What could statically, strongly typed languages improve on compared to the above?

Python and JavaScript are fairly concise but, when compared to C, have some characteristics that can be perceived as disadvantages:

  • The performance of Python and JavaScript is generally not as good as C and much of this is due to dynamic typing, although there are optimisations that can be done to alleviate this (for example JIT, or just-in-time compilation, where parts of a program can be compiled during execution after the runtime has collected data on which type is typically associated with each variable)
  • There’s arguably more room for error with dynamic typing; errors that could be caught before running the program may cause a run time error during execution

On the other hand, C has some characteristics that can be perceived as disadvantages compared to Python and JavaScript:

  • C is fairly verbose; based on the number of lines already there’s arguably more effort required in C to achieve the same behaviour
  • C is not memory safe, opening the possibility of nasty memory related bugs and security holes
  • C is not as strongly typed as Python, such that some bugs in the code could go undetected which would raise a (run time) error in Python
  • While we haven’t discussed C projects with multiple files in detail, in general the system in C with header files and source files, with the header files being included in source files using the #include preprocessor directive (which practically automatically copy-pastes the header file in the source file) introduces some drawbacks that ideally can be improved upon

3.3.3.1.1. Generic functions

Another point to note is that because types have to be explicitly defined in C, it is generally not possible to implement some generic functions in C without eliminating type safety. A classic example is a function to return the maximum value of two values:

int max_int(int a, int b)
{
    if(a > b)
        return a;
    return b;
}

int max_float(float a, float b)
{
    if(a > b)
        return a;
    return b;
}

/* repeat for all types for which you want to find the maximum */

Typically, in C, this particular case would be handled with a macro:

#define max(a, b) ((a) > (b) ? (a) : (b))

int x = 5;
int y = 4;
int res = max(x, y);

(The ternary operator ?: returns the term before the : if the term before the ? is true and the term after the : otherwise.)

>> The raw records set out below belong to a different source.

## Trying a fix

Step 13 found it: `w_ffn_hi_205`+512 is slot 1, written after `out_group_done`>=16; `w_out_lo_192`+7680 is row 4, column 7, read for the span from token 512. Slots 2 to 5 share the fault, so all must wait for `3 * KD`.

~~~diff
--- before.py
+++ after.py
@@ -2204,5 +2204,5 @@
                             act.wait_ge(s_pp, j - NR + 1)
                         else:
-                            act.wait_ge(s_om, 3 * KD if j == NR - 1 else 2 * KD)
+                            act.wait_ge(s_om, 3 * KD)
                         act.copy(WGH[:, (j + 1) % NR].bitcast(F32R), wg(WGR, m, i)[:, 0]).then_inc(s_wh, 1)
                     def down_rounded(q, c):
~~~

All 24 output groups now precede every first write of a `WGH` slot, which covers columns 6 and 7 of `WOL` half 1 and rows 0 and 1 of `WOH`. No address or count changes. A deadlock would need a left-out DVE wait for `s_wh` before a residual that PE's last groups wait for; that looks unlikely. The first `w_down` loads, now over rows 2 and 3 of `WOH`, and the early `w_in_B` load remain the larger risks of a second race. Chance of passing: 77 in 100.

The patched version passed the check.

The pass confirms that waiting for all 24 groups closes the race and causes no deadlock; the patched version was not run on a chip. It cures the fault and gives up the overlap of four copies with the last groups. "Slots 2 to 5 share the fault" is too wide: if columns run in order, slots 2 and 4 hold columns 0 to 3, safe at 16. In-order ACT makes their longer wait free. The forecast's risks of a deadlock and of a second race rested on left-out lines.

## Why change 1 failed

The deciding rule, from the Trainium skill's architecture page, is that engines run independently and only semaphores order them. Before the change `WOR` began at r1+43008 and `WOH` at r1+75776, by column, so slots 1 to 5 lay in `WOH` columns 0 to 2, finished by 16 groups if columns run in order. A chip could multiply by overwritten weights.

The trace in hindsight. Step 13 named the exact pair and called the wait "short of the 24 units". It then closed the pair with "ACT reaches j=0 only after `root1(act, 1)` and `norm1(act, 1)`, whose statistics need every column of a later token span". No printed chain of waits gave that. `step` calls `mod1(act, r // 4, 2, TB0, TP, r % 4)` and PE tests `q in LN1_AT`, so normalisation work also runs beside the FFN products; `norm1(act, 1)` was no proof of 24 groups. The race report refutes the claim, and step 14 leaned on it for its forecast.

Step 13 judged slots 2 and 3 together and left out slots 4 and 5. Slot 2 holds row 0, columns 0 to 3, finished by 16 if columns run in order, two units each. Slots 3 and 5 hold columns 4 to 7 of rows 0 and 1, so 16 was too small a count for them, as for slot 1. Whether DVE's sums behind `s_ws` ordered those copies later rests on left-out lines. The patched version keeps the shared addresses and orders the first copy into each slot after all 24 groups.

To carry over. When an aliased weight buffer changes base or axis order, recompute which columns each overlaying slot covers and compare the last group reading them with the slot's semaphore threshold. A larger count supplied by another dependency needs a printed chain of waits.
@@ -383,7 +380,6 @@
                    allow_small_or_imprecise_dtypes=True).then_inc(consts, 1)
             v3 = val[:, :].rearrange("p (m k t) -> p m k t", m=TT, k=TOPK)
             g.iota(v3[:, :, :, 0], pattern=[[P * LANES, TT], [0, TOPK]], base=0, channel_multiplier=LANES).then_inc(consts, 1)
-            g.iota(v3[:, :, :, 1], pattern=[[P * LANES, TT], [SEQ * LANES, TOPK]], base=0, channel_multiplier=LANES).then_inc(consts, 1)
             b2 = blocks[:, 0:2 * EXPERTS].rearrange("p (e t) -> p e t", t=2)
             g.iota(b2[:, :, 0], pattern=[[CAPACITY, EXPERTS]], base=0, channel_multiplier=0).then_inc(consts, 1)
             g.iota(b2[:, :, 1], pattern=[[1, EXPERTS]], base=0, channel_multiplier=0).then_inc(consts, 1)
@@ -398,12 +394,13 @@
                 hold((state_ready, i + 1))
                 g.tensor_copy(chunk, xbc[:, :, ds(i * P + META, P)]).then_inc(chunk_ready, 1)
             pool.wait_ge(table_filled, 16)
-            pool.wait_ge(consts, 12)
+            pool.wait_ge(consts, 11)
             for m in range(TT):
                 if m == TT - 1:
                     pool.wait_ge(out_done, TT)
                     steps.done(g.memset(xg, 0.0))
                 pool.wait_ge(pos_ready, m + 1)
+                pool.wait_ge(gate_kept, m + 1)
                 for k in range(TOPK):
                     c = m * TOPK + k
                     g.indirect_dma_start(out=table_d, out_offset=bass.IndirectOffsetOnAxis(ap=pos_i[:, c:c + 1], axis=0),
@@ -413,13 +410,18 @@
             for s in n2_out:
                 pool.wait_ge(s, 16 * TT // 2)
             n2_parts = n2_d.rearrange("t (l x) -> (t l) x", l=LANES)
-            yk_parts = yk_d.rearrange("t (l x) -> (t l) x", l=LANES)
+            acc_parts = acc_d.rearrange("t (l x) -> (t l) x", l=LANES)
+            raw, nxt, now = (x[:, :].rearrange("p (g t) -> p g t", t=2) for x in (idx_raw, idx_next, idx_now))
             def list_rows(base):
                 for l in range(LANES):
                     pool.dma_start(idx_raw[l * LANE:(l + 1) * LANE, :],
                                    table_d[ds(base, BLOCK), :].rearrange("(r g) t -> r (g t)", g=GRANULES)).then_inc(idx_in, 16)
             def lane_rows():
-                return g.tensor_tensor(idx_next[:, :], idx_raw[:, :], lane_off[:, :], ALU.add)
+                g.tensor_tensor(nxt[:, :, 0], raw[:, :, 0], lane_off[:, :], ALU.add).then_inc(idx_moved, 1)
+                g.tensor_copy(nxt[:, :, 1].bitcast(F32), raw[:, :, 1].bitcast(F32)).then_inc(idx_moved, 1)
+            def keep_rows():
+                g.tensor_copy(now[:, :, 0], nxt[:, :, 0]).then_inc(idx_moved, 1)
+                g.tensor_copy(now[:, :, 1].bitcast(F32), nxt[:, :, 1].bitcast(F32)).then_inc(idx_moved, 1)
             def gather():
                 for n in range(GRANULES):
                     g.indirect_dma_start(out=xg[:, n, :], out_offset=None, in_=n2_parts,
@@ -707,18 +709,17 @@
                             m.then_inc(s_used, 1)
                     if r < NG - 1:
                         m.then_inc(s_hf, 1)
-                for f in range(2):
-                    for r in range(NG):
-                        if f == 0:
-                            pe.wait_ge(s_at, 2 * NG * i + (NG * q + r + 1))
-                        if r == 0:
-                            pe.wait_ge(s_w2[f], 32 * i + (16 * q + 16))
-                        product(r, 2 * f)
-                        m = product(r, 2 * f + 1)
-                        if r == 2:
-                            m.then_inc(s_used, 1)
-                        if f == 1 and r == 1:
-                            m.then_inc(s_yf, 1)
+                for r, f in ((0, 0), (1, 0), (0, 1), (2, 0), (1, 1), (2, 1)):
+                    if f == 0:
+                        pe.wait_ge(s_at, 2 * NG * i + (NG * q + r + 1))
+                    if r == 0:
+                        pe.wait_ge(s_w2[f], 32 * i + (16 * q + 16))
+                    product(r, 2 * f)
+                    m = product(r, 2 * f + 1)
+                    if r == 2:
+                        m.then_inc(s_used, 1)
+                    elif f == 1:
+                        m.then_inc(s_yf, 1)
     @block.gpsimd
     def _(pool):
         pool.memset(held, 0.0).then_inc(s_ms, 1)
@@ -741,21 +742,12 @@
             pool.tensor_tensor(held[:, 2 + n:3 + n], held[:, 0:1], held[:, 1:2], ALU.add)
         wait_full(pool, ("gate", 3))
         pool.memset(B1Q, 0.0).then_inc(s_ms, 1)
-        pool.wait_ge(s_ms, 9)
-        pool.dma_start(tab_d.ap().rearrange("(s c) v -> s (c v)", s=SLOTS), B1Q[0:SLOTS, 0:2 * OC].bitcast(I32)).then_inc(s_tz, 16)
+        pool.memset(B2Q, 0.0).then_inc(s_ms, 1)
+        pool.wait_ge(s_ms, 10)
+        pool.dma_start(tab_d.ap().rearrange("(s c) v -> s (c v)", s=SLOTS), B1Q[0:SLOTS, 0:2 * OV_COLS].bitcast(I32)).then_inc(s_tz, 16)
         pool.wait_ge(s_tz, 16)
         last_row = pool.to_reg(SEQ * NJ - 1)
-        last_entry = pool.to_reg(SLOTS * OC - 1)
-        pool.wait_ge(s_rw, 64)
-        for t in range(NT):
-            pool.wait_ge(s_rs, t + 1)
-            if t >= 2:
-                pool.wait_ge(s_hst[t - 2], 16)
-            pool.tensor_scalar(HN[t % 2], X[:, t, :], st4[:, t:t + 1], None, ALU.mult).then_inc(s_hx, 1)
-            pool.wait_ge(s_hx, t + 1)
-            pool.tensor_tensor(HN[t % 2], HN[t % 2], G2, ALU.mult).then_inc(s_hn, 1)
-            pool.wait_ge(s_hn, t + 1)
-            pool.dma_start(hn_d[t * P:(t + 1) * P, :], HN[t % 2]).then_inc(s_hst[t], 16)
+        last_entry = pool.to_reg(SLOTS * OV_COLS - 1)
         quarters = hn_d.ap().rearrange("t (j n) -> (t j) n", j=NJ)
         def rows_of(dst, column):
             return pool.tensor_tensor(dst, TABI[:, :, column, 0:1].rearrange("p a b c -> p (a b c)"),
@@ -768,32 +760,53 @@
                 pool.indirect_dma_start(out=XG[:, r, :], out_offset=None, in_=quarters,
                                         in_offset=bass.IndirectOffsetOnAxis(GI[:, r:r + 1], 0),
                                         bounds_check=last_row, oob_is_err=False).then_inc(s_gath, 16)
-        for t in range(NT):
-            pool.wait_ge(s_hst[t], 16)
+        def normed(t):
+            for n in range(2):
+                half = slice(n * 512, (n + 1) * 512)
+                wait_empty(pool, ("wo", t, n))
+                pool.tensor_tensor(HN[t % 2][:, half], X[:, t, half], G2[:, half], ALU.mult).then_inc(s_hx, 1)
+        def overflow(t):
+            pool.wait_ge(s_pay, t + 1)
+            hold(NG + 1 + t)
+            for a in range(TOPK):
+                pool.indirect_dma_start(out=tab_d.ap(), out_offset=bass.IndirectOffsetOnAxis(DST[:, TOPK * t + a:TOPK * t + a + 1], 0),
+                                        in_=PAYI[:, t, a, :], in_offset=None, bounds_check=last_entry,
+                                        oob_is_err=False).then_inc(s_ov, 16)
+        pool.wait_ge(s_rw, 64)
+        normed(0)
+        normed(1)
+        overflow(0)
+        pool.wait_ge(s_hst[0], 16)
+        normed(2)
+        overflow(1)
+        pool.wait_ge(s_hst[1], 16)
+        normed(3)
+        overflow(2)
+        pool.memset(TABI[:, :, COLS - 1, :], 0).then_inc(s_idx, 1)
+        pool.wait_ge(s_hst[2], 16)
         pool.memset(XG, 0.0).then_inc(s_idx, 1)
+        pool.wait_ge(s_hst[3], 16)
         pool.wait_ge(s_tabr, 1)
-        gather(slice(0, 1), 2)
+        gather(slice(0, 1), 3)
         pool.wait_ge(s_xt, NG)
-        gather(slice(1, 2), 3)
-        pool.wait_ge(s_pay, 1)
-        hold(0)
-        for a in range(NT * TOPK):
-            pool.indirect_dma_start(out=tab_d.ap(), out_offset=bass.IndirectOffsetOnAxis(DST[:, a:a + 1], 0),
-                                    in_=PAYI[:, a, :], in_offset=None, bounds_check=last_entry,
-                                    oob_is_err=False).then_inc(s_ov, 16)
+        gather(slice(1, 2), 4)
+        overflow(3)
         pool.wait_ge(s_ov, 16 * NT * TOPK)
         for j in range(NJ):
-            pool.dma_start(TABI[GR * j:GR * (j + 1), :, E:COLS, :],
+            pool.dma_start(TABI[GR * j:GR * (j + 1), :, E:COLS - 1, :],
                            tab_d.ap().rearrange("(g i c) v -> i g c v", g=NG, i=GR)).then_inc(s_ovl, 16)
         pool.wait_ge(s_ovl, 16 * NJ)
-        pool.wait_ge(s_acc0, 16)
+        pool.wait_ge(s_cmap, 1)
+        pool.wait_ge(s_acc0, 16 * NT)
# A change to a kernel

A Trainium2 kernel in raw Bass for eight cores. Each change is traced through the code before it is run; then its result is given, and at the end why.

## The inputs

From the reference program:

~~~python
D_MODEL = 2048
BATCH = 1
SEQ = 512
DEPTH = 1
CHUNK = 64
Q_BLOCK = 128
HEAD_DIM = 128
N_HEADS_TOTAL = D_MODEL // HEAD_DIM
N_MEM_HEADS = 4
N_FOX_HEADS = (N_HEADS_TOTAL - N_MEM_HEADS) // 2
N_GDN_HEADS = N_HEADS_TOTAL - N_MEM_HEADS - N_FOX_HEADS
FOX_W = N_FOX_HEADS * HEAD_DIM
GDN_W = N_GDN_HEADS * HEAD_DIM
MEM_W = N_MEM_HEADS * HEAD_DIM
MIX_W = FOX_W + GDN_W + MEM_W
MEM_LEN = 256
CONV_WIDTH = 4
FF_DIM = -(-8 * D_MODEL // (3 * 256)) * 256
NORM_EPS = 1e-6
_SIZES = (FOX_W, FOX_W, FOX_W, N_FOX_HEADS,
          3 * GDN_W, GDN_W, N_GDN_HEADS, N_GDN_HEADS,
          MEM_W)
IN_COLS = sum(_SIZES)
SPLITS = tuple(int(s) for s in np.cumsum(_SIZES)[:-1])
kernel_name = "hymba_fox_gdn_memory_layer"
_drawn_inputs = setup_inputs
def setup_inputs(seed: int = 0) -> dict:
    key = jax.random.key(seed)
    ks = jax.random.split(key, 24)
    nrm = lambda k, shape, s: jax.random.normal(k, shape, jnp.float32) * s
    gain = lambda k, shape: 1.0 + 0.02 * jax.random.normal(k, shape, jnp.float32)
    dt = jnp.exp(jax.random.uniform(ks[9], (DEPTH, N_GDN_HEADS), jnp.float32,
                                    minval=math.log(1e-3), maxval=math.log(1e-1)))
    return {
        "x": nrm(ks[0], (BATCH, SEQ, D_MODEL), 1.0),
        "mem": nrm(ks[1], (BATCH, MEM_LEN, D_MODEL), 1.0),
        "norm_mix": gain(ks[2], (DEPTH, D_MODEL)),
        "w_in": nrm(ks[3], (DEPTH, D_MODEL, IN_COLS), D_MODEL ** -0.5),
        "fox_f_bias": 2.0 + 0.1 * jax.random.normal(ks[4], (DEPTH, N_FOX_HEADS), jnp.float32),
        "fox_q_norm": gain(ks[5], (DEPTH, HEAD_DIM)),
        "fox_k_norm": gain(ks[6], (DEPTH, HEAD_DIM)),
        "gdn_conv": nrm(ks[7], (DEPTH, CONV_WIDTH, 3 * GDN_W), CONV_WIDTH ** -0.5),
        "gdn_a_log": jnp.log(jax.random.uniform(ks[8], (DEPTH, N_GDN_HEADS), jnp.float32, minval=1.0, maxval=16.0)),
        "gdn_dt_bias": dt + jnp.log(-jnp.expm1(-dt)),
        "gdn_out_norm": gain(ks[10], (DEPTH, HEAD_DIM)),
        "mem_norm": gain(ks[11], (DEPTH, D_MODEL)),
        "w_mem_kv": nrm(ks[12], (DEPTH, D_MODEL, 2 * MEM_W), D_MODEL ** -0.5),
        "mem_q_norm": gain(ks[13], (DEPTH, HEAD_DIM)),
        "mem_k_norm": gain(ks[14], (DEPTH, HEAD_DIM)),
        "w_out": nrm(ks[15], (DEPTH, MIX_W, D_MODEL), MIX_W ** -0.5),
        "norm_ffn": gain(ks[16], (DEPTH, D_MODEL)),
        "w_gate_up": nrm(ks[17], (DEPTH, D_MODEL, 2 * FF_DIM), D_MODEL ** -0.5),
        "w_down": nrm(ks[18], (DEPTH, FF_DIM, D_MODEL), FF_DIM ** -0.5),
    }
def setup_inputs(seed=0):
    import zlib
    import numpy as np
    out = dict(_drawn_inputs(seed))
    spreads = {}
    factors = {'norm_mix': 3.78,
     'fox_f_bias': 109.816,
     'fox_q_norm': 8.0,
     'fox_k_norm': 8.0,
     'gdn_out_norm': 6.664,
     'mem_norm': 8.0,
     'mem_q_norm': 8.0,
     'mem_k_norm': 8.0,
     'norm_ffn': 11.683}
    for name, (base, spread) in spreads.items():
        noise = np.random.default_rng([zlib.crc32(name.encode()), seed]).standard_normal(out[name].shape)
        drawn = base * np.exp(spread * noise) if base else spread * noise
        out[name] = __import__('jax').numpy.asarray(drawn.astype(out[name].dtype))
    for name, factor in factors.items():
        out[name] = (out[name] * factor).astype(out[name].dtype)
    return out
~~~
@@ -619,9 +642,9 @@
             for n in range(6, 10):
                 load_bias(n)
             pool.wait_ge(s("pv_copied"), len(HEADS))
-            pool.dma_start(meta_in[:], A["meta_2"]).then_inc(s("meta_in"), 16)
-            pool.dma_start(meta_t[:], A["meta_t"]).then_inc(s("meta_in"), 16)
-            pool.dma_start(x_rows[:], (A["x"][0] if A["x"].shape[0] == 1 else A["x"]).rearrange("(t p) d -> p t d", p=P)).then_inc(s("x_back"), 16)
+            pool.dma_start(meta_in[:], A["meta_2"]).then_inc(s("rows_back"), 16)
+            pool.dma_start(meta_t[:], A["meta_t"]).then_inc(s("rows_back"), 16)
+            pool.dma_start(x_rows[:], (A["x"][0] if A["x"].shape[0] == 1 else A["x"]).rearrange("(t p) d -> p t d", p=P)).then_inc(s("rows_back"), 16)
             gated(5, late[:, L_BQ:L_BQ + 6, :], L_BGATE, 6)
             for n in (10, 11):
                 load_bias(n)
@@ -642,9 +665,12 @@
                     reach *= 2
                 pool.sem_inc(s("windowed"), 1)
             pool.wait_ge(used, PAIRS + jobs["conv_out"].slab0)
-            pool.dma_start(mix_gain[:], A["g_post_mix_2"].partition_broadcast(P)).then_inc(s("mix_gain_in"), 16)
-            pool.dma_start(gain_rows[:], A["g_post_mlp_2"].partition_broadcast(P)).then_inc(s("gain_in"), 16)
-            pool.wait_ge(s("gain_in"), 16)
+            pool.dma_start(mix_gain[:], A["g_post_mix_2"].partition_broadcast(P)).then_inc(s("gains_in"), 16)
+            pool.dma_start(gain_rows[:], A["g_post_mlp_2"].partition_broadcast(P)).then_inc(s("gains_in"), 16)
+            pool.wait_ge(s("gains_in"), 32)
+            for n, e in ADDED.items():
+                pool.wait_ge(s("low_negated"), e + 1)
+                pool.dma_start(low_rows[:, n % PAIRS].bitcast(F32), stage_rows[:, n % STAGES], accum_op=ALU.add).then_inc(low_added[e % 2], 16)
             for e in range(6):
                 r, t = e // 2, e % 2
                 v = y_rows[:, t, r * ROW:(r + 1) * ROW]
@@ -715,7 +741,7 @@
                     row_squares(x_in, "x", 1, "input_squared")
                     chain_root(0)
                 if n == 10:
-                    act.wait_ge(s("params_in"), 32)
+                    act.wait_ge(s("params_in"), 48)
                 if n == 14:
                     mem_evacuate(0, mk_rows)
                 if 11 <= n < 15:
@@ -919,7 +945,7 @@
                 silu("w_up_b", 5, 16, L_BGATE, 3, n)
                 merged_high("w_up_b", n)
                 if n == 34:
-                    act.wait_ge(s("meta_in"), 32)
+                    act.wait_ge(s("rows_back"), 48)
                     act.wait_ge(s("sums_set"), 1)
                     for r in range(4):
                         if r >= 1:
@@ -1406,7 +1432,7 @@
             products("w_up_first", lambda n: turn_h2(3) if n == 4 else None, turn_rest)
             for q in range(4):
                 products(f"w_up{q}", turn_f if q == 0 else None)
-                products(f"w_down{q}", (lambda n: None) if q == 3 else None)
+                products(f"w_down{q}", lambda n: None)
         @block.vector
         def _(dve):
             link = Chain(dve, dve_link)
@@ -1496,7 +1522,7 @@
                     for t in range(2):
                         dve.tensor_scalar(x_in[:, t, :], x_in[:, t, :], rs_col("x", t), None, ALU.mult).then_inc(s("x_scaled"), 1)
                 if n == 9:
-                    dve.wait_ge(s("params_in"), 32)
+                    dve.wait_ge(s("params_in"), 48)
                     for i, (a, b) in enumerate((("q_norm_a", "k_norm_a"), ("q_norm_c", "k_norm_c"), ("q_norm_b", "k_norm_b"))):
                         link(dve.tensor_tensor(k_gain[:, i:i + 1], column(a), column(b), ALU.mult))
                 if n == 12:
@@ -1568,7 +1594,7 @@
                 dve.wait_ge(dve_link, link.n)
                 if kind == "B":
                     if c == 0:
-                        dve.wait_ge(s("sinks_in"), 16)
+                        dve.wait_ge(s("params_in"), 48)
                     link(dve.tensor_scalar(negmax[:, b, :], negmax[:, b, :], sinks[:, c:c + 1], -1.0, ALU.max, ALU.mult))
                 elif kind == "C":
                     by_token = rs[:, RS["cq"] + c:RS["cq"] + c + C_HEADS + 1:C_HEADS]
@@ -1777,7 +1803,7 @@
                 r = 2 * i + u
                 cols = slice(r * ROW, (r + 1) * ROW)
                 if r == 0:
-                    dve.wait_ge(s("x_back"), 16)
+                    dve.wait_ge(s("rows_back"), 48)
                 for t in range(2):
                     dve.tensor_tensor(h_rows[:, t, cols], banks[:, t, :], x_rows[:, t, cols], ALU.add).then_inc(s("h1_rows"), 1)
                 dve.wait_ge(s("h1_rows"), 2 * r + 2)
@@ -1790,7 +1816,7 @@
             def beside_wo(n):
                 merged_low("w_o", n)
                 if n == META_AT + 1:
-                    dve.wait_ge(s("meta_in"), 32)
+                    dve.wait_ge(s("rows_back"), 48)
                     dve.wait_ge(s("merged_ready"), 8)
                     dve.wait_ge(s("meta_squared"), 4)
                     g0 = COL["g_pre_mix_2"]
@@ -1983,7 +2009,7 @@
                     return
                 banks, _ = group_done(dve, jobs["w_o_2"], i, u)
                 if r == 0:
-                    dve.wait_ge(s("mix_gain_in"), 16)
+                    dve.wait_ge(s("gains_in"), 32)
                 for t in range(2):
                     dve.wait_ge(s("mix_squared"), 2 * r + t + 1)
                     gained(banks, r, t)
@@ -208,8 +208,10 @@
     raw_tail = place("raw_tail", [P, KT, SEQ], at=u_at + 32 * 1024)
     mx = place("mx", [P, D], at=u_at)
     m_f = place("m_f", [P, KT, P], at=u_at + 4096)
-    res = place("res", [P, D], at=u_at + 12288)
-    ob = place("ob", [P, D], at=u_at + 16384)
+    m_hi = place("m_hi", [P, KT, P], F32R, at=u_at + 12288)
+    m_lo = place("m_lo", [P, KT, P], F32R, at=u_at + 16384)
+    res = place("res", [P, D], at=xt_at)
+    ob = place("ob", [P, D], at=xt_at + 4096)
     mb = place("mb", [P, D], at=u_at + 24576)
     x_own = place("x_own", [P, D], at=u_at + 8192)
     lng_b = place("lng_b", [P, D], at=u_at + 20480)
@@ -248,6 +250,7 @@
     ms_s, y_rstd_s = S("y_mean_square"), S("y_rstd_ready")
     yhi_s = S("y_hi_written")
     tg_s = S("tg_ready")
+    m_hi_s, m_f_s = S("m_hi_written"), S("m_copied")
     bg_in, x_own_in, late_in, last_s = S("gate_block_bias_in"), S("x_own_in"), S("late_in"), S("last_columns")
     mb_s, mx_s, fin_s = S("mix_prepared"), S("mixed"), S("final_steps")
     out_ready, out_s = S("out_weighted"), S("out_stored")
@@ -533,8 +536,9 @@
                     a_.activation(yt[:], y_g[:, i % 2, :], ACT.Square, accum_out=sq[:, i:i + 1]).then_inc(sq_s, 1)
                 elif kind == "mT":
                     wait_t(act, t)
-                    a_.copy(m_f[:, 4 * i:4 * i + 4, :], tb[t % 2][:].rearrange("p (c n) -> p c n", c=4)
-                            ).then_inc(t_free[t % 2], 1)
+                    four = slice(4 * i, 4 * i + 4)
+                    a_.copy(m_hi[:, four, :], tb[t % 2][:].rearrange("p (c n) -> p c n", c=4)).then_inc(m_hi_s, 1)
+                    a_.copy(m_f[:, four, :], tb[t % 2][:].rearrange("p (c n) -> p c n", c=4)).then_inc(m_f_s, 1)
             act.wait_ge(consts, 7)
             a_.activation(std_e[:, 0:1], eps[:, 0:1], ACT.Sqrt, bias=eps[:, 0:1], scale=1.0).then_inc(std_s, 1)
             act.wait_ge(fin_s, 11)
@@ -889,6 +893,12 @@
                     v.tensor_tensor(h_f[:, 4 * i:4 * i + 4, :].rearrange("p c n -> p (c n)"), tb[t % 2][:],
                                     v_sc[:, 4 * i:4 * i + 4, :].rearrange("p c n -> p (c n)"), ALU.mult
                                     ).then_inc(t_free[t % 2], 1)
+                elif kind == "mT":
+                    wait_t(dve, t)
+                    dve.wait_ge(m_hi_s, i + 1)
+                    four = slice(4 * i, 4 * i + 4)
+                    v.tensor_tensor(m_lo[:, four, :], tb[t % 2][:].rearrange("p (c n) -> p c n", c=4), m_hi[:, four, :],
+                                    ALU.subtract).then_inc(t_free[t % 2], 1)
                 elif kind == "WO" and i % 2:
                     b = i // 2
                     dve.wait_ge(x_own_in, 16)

However, macros provide no type safety, such that it’s e.g. possible to mix the types of “a” and “b” in the above without warning. (Macros also have other issues; if, for example, an expression with side effects such as “x++” was passed to the above “max” macro, then x could be incremented twice.)

Other languages may attempt to improve on the above points. It should be noted that there is no silver bullet, i.e. even with static, strong typing it can be argued that no language is categorically better than all other languages.